Upavishta Konasana (Posa Seduta A V Ampia)

Upavishta Konasana, spesso chiamata la Posa Seduta a V Ampia, è una posa yoga classica che si esegue da seduti sul pavimento con le gambe divaricate in un ampio V e il busto piegato in avanti tra di esse. È uno dei modi più diretti per allungare gli adduttori lungo l'interno coscia, offrendo al contempo un intenso allungamento degli ischiocrurali, dato che le ginocchia restano distese durante tutto il mantenimento. Nella versione completa mostrata qui, le mani camminano in avanti sul pavimento e il petto si abbassa verso terra, il che arrotonda la schiena nell'allungamento e coinvolge i muscoli lungo l'intera colonna vertebrale.

Questa posa è utile a quasi chiunque passi molte ore seduto, perché adduttori corti e ischiocrurali accorciati sono tra le limitazioni più comuni della mobilità dell'anca. È un punto fermo nelle lezioni di yoga, nell'allenamento di danza e arti marziali e nel lavoro di flessibilità in generale, in particolare per chi punta a un divaricato più ampio o a una spaccata frontale più profonda. I corridori e i sollevatori di pesi spesso la usano dopo le sedute per gli arti inferiori per ripristinare il range di movimento di anche che hanno lavorato in un pattern ristretto e orientato in avanti.

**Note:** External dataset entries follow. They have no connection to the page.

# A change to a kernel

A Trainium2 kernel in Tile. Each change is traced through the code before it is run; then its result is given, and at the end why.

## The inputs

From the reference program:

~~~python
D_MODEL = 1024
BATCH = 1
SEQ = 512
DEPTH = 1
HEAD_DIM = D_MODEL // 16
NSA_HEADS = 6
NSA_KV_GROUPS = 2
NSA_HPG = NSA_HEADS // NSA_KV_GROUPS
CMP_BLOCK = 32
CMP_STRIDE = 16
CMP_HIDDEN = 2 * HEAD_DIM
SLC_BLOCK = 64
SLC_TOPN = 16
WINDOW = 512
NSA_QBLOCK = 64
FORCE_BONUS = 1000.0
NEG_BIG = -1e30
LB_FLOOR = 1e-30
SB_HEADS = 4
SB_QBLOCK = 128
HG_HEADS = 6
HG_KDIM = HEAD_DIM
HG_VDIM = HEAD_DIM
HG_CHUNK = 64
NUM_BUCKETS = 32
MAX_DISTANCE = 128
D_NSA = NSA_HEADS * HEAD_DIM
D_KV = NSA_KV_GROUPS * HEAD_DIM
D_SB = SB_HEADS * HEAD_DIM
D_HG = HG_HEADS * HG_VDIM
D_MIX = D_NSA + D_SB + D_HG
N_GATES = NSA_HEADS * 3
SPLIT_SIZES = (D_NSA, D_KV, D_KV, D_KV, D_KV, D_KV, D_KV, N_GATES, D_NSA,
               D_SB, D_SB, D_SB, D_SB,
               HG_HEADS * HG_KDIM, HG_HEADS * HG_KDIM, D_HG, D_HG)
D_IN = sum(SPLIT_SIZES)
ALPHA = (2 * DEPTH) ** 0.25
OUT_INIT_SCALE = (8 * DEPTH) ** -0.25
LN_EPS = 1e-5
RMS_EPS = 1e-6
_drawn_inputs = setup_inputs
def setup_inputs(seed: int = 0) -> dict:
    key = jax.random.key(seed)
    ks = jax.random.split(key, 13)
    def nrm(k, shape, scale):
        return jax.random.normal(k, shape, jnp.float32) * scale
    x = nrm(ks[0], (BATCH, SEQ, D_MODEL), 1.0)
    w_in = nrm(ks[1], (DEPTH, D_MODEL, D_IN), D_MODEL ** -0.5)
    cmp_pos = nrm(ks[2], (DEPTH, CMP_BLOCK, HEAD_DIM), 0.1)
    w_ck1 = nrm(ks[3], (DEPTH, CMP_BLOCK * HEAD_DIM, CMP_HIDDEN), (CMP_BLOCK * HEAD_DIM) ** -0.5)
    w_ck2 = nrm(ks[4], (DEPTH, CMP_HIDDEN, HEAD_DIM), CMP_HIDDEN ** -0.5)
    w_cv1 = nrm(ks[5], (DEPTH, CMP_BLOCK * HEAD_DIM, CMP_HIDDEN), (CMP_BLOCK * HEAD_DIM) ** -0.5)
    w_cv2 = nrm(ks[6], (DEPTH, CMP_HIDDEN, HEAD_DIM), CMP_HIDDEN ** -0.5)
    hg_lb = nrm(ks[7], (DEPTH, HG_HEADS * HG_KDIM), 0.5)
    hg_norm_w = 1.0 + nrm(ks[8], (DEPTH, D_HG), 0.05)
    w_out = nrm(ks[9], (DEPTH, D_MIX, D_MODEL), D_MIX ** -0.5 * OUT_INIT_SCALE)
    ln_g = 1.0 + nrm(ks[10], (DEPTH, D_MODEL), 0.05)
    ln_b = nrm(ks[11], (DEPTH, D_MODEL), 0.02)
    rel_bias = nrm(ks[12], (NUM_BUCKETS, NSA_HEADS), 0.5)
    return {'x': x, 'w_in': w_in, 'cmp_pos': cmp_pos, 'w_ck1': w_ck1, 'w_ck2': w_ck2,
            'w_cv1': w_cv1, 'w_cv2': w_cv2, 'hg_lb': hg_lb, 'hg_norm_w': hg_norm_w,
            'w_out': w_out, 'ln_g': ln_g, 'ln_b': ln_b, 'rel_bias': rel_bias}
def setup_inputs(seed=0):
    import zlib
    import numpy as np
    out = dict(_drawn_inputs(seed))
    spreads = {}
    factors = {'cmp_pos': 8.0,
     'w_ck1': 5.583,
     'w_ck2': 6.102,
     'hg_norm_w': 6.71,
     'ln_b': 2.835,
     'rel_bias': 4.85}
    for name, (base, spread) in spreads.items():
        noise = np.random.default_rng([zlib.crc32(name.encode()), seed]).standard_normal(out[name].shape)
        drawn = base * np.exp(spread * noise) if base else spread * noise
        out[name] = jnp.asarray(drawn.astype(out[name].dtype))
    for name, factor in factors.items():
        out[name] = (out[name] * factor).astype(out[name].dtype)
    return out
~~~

L'impostazione conta più di quanto la maggior parte delle persone si aspetti. L'ampiezza dell'angolo delle gambe determina tutto: troppo stretto e la posa diventa un semplice allungamento degli ischiocrurali, troppo ampio e il bacino si inclina all'indietro, arrotondando la zona lombare prima che avvenga un vero allungamento dell'interno coscia. Sedersi alti sulle tuberosità ischiatiche con le rotule rivolte verso il soffitto mantiene le cosce in un allineamento favorevole alla rotazione esterna e protegge le articolazioni del ginocchio da torsioni durante la piegata.

Per eseguire bene la posa, articola il movimento dalle anche invece di arricciarti in giù dalle spalle. Cammina con le mani in avanti tra le gambe, mantieni la colonna lunga il più possibile e lascia che la schiena si arrotondi solo nell'ultima parte della discesa. La posizione finale prevede gli avambracci o le mani appoggiati sul pavimento con la testa rilassata verso il basso, ma una versione dignitosa con le mani sul tappetino e la schiena piatta è una posizione di lavoro perfettamente valida.

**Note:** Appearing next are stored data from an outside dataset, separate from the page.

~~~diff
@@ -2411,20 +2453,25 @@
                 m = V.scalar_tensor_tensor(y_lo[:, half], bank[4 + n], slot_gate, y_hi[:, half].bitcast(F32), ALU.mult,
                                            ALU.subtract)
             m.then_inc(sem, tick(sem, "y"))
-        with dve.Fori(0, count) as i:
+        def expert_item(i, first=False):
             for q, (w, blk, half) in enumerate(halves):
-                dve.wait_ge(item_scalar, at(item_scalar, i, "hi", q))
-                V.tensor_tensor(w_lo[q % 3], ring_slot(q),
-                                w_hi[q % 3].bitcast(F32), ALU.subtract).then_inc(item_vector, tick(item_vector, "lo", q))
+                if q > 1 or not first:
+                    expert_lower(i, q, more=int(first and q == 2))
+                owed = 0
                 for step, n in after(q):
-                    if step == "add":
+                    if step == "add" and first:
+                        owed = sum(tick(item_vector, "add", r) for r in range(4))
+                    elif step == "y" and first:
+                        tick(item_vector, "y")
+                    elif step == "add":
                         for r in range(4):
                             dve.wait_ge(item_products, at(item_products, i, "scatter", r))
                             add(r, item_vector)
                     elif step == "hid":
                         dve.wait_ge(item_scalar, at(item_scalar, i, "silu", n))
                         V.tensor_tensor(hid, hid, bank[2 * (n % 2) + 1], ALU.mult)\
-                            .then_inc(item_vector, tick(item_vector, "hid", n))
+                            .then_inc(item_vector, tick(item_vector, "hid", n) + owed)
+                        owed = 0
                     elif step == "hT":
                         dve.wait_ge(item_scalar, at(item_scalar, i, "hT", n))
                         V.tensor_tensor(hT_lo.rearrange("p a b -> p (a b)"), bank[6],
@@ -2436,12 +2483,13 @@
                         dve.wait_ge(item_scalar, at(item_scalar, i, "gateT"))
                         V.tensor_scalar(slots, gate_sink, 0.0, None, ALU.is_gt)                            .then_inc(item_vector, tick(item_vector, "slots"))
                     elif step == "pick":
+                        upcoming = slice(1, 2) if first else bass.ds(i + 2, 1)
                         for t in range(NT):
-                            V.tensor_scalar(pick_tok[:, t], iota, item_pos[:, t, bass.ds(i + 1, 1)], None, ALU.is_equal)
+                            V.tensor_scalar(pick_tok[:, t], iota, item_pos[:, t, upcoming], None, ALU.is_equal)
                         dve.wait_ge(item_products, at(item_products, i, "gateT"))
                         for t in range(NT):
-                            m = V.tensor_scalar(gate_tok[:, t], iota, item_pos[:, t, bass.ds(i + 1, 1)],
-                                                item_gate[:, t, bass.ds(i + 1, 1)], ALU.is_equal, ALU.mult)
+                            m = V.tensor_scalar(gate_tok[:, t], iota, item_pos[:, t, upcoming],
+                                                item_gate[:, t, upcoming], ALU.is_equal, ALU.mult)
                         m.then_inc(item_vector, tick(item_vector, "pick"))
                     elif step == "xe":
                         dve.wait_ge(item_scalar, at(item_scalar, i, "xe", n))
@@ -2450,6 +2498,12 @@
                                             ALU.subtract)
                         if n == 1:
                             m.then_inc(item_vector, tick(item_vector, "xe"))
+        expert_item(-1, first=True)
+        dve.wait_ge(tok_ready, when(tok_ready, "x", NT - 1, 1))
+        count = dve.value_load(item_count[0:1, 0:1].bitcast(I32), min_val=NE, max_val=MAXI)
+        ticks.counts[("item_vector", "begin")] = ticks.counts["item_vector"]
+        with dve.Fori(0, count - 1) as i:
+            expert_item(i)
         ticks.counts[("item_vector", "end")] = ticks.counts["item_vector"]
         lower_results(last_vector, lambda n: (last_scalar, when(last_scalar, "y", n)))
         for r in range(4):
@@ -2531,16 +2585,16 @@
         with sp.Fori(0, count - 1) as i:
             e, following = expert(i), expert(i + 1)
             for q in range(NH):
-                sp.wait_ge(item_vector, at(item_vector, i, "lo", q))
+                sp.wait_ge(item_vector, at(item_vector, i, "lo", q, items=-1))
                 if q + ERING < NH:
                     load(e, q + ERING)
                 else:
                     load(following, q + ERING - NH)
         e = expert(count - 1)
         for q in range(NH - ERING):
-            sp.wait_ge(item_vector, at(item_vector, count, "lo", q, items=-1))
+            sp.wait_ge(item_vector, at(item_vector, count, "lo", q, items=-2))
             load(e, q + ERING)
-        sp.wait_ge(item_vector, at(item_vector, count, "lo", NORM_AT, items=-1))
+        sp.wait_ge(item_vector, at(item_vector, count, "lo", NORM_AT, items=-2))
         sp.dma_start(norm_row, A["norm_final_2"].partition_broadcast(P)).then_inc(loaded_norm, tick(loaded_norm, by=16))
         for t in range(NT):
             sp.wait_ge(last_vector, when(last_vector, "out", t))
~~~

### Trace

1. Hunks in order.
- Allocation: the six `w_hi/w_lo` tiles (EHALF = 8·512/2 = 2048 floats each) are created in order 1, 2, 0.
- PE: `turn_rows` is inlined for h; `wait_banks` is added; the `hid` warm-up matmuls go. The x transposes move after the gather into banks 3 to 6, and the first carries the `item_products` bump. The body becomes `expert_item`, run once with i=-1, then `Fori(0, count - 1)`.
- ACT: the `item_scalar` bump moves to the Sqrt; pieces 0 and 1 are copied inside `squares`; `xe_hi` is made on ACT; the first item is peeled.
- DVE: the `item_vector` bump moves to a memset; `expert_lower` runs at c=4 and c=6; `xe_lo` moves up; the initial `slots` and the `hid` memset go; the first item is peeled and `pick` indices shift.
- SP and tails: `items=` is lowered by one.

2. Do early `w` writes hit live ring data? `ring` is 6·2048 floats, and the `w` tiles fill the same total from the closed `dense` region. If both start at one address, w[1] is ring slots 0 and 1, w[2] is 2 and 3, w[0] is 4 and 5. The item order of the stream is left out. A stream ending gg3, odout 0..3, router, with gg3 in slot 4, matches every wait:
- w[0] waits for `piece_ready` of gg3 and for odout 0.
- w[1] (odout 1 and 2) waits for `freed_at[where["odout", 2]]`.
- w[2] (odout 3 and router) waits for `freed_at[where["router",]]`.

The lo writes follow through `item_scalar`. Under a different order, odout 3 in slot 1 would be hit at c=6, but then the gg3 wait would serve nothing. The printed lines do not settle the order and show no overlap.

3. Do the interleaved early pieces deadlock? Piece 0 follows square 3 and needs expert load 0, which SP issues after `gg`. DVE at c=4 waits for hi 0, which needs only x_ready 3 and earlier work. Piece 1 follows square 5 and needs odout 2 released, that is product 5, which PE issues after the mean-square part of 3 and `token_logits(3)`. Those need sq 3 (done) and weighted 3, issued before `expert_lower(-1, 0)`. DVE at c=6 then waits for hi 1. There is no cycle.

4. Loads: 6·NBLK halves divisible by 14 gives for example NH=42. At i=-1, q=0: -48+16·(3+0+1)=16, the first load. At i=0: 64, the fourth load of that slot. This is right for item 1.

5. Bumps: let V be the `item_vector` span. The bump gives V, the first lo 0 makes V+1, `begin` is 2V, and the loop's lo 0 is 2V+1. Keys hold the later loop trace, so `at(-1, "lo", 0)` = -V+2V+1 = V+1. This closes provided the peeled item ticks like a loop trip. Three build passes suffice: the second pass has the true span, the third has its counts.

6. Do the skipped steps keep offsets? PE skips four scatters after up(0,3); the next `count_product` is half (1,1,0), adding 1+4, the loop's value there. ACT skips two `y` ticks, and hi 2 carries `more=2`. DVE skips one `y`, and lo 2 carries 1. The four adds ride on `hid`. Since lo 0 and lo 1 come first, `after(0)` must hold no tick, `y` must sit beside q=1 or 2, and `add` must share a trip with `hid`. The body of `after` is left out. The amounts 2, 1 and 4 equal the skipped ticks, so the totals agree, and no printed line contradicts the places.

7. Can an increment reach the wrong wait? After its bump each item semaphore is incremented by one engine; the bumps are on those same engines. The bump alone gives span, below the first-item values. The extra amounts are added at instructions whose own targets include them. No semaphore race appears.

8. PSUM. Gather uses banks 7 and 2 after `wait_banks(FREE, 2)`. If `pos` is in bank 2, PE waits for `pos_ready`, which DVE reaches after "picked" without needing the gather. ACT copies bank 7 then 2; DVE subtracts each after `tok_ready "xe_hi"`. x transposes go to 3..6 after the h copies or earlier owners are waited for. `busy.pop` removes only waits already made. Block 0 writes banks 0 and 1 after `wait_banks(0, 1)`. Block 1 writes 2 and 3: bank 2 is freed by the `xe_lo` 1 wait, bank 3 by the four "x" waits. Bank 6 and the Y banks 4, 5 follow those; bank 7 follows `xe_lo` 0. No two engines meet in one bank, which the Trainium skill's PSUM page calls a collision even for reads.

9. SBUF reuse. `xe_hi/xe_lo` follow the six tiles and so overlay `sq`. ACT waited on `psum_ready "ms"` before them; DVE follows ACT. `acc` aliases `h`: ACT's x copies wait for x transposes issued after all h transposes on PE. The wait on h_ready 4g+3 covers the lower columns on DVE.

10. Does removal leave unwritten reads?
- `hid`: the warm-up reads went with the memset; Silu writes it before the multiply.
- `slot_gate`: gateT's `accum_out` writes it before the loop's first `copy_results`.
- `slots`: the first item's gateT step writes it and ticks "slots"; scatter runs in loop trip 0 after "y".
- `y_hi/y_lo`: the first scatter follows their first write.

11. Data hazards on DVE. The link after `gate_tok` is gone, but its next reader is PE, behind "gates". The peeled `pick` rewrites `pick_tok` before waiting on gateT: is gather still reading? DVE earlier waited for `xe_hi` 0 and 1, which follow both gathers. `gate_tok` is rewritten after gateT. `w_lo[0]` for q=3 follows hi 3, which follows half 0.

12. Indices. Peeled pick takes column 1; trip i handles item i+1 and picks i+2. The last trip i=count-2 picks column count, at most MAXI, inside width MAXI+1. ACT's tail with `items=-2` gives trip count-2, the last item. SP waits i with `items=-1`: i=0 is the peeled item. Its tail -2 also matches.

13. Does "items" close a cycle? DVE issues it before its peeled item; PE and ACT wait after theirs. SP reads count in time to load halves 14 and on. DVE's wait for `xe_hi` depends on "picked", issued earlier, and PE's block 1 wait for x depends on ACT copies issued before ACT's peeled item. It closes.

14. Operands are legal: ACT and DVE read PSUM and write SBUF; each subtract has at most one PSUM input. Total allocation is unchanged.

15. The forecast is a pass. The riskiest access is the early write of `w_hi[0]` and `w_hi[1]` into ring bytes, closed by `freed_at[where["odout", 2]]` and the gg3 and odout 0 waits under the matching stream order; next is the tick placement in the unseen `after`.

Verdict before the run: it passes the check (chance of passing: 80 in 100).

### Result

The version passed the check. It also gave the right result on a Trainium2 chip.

Poiché l'allungamento agisce su un tessuto connettivo denso dell'inguine, risponde meglio alla pazienza. Mantieni la posizione da 30 secondi a diversi minuti, respirando lentamente e lasciando che sia la gravità a fare il lavoro invece di forzare il petto verso il pavimento. Mai rimbalzare, e riduci immediatamente l'intensità se senti una sensazione acuta e profonda nell'interno coscia o nell'acetabolo.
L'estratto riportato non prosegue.